The goal of our project was to be able to classify a email and tell if it's spam or ham (not spam) by analysing the content of the emails (natural language processing - NLP). After processing and exploring the datasets we've compared different features and classifiers. We've decided to use the RandomForest classifier with TFIDF (parsed and preprocessed texts of the email bodys) and the number of chars and tokens as features.
Besides the model we've also developed a web interface for checking your emails (simply upload the mail as an .eml file) and a Mozilla Thunderbird plugin that can make use of the specified web interface and provides in-app feedback. More information about these projects can be found in their linked repo.
We've used the following datasets:
At least the TREC dataset can (due to licensing) not be uploaded so please download the datasets on your own.
The directories should look like this:
datasets/
├── spamassassin (files not provided)
│ ├── ham [6951 entries exceeds filelimit, not opening dir]
│ └── spam [2397 entries exceeds filelimit, not opening dir]
└── trec07p (files not provided)
│ ├── ham [25220 entries exceeds filelimit, not opening dir]
│ ├── spam [50199 entries exceeds filelimit, not opening dir]
└── splitTRECFiles.sh - helper for splitting the trec dataset files
Keep in mind that there might be some files in the datasets that have to be removed, e.g. READMEs or files that contain the copy-commands.
For just training the model from just the datasets (spam and ham files) run the file spam-detection.ipynb
.
Design decisions and plots can be found in the files preprocessing.ipynb
, features.ipynb
, vocabulary.ipynb
and model.ipynb
.
spam-detection/
├── datasets
│ ├── spamassassin (files not provided)
│ ├── trec07p (files not provided)
│ ├── splitTRECFiles.sh - helper for splitting the trec dataset files
├── exports
│ ├── docu-de.pdf - documentation in German
│ ├── model.sav - export of the created model
│ └── vocab.sav - export of the vocabulary for the model
├── markdown - markdown exports of the jupyter notebook files
│ ├── features/
│ ├── preprocessing/
│ ├── model.md
│ ├── spam-detection.md
│ └── vocabulary.md
├── plugin - submodule containing code and info about the thunderbird plugin
├── resources
│ ├── bad_domains.txt - downloaded content of https://dbl.oisd.nl/ , remove headers (not provided)
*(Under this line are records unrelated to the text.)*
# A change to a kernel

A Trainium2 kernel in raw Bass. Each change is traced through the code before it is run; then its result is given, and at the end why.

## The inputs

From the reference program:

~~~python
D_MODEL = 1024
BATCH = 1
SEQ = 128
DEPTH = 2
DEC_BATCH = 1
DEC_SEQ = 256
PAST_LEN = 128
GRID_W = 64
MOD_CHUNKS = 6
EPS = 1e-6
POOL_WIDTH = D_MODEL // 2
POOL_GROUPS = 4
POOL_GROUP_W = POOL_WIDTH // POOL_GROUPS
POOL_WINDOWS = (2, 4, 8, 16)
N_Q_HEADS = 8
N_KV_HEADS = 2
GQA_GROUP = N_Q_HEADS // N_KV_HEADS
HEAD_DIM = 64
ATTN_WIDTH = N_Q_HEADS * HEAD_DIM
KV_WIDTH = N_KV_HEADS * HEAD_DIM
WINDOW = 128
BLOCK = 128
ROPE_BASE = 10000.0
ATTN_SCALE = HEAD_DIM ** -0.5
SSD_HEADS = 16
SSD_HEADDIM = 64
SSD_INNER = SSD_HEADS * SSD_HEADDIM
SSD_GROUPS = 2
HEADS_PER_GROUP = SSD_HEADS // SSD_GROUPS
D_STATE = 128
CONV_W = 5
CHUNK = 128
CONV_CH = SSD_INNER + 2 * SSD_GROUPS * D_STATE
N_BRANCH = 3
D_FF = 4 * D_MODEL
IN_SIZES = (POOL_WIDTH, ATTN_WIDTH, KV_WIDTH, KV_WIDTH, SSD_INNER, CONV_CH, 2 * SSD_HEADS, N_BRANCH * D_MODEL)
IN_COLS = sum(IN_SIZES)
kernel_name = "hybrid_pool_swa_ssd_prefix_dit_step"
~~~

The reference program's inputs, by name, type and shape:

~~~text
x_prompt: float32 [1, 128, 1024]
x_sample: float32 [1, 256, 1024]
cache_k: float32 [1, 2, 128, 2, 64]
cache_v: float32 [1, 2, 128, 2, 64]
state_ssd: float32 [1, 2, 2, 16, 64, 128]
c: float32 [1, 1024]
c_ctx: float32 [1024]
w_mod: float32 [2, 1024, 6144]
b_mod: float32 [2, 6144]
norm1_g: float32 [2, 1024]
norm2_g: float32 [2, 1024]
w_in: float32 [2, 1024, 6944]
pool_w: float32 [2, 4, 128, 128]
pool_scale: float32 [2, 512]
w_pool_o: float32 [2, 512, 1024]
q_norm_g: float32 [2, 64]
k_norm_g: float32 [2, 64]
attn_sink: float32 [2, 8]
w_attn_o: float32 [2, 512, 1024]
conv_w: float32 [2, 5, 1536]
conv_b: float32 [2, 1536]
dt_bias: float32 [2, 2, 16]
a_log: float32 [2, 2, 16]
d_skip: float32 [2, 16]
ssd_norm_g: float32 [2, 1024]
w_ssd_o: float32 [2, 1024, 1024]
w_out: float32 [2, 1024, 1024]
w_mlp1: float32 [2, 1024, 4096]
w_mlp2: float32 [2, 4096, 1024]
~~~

│ ├── bad_domains.db - created via preprocessing.ipynb from bad_domains.txt (not provided)
│ └── words-dwyl-github.txt - https://github.com/dwyl/english-words/blob/master/words.txt (not provided)
├── webinterface - submodule containing code and info about the webinterface
├── LICENSE
├── README.md - **you are here**
├── features.ipynb - details about features (ideas and importances) and outliers
├── model.ipynb - decisions for using the final classifier
├── preprocessing.ipynb - preprocessing incl. design thoughts and canceled ideas
├── spam-detection.ipynb - main jupyter notebook that contains only the necessary steps to train the model
└── vocabulary.ipynb - design decision for the vocabulary (using intersections)